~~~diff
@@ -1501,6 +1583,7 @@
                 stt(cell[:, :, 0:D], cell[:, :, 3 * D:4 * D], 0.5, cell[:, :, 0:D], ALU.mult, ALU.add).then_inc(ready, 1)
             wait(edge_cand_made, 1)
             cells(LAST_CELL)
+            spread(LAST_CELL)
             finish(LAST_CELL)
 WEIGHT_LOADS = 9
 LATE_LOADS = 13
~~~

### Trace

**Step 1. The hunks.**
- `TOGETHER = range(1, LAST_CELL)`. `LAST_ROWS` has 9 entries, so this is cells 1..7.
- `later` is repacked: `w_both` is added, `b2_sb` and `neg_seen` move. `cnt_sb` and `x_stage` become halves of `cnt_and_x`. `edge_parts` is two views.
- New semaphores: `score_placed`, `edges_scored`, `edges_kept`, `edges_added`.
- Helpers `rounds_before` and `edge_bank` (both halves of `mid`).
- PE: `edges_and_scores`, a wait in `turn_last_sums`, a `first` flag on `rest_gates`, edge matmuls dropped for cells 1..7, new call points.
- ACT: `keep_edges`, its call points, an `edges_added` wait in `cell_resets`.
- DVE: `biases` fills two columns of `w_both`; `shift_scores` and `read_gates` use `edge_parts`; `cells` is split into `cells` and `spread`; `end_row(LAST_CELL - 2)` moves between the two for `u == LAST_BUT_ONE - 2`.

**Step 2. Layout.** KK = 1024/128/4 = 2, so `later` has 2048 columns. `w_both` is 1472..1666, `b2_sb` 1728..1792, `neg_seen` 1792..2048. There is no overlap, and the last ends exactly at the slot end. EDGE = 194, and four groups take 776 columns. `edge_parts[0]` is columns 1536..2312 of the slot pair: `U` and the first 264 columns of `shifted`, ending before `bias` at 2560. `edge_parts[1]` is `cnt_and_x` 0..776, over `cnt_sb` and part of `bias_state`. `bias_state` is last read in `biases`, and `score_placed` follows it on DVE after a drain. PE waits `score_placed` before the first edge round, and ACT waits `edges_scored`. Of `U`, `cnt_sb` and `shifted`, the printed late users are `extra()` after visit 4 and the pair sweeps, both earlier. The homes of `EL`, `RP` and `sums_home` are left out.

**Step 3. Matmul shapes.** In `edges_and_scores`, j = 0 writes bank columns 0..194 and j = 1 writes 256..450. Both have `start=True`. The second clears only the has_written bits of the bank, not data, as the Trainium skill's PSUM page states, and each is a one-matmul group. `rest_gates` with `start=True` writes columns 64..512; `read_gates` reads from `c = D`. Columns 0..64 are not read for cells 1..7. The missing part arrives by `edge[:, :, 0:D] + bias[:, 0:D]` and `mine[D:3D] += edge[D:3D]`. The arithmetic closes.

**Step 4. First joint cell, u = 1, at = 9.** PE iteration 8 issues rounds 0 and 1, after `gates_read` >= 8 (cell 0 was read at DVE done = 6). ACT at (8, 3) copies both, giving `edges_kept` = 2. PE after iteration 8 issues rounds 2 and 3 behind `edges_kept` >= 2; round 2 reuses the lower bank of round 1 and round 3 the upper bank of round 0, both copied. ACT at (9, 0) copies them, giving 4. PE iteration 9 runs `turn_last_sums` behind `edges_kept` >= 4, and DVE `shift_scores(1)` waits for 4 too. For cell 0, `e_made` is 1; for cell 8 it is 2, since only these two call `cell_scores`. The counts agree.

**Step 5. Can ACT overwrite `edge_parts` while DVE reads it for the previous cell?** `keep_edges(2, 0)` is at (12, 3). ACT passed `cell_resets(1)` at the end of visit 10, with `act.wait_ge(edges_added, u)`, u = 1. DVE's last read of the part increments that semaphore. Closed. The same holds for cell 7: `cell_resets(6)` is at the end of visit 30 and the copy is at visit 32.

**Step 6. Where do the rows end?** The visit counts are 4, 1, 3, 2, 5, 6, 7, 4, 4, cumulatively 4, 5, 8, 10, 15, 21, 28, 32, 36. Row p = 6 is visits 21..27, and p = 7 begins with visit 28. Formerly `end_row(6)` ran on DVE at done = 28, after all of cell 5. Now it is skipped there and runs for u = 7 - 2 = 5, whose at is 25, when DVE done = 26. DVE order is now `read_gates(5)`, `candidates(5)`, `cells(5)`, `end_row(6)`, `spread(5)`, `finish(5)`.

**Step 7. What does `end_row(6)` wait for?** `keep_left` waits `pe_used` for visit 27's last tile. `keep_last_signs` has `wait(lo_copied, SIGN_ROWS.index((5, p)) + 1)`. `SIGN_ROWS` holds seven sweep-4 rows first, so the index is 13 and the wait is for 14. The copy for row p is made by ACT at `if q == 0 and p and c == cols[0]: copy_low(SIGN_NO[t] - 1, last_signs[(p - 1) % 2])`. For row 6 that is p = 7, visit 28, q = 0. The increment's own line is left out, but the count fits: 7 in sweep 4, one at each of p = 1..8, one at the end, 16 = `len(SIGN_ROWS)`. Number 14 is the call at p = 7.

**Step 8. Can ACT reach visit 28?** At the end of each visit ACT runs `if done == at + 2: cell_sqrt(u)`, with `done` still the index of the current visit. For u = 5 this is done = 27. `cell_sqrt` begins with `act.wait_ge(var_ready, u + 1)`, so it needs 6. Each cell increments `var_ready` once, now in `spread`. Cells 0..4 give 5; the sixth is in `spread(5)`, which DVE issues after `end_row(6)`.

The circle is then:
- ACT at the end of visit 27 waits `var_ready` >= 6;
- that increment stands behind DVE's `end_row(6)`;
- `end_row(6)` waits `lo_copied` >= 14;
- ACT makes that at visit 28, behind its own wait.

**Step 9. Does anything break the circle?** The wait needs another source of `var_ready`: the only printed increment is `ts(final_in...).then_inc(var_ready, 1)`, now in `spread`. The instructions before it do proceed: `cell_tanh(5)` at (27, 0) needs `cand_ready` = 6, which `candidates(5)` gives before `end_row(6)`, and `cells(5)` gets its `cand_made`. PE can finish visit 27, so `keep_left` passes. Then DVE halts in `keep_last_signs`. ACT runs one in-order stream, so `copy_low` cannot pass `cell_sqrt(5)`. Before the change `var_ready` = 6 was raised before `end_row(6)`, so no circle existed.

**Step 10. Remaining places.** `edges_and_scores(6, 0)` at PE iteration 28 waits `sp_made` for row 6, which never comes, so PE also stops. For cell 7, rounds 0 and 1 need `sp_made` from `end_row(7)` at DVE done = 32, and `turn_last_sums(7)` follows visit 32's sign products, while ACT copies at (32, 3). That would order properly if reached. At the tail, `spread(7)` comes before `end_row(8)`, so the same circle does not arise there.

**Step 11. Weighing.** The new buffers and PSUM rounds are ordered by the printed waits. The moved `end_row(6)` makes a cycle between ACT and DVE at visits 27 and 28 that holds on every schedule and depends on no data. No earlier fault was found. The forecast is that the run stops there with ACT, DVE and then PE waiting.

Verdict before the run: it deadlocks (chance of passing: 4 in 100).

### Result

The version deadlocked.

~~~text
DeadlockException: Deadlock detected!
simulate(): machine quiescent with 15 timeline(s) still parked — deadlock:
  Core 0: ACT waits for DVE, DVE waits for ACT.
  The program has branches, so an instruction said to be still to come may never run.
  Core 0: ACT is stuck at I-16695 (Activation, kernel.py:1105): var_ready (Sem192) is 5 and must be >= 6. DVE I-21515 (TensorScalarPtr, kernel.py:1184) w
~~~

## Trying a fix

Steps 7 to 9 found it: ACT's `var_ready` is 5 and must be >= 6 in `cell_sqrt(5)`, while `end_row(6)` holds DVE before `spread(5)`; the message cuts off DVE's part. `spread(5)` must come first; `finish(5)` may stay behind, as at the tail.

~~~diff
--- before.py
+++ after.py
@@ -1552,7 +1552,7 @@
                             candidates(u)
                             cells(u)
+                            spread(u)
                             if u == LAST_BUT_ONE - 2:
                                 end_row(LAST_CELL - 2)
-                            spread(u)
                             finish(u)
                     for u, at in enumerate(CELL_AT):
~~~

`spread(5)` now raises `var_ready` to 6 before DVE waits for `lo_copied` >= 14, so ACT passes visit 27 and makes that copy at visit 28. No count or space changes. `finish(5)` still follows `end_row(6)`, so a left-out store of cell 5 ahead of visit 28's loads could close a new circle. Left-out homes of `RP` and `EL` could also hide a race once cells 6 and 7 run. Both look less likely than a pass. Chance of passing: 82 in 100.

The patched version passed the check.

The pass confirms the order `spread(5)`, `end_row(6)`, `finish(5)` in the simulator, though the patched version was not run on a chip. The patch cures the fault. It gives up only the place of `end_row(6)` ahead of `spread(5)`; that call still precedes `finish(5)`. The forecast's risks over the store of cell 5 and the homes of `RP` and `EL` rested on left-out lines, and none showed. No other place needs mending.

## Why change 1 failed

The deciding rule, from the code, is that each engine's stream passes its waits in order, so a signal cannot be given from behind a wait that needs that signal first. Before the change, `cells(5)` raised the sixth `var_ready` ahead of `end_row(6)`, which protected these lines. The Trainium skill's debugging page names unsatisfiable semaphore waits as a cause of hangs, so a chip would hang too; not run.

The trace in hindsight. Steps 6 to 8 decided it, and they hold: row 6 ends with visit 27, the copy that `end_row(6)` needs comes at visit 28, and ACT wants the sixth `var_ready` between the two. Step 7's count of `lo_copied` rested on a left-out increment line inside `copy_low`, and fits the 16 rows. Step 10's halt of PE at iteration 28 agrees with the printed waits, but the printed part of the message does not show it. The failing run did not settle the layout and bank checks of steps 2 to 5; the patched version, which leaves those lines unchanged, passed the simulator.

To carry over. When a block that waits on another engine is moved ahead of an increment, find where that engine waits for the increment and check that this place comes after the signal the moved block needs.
▬▬▬▬▬▬▬▬▬▬
* Task details *
Take the stretch of lines above from the one containing "are left out." through the one containing "The counts agree." and repeat it exactly, adding no other line.

* Expected answer *
**Step 2. Layout.** KK = 1024/128/4 = 2, so `later` has 2048 columns. `w_both` is 1472..1666, `b2_sb` 1728..1792, `neg_seen` 1792..2048. There is no overlap, and the last ends exactly at the slot end. EDGE = 194, and four groups take 776 columns. `edge_parts[0]` is columns 1536..2312 of the slot pair: `U` and the first 264 columns of `shifted`, ending before `bias` at 2560. `edge_parts[1]` is `cnt_and_x` 0..776, over `cnt_sb` and part of `bias_state`. `bias_state` is last read in `biases`, and `score_placed` follows it on DVE after a drain. PE waits `score_placed` before the first edge round, and ACT waits `edges_scored`. Of `U`, `cnt_sb` and `shifted`, the printed late users are `extra()` after visit 4 and the pair sweeps, both earlier. The homes of `EL`, `RP` and `sums_home` are left out.

**Step 3. Matmul shapes.** In `edges_and_scores`, j = 0 writes bank columns 0..194 and j = 1 writes 256..450. Both have `start=True`. The second clears only the has_written bits of the bank, not data, as the Trainium skill's PSUM page states, and each is a one-matmul group. `rest_gates` with `start=True` writes columns 64..512; `read_gates` reads from `c = D`. Columns 0..64 are not read for cells 1..7. The missing part arrives by `edge[:, :, 0:D] + bias[:, 0:D]` and `mine[D:3D] += edge[D:3D]`. The arithmetic closes.

**Step 4. First joint cell, u = 1, at = 9.** PE iteration 8 issues rounds 0 and 1, after `gates_read` >= 8 (cell 0 was read at DVE done = 6). ACT at (8, 3) copies both, giving `edges_kept` = 2. PE after iteration 8 issues rounds 2 and 3 behind `edges_kept` >= 2; round 2 reuses the lower bank of round 1 and round 3 the upper bank of round 0, both copied. ACT at (9, 0) copies them, giving 4. PE iteration 9 runs `turn_last_sums` behind `edges_kept` >= 4, and DVE `shift_scores(1)` waits for 4 too. For cell 0, `e_made` is 1; for cell 8 it is 2, since only these two call `cell_scores`. The counts agree.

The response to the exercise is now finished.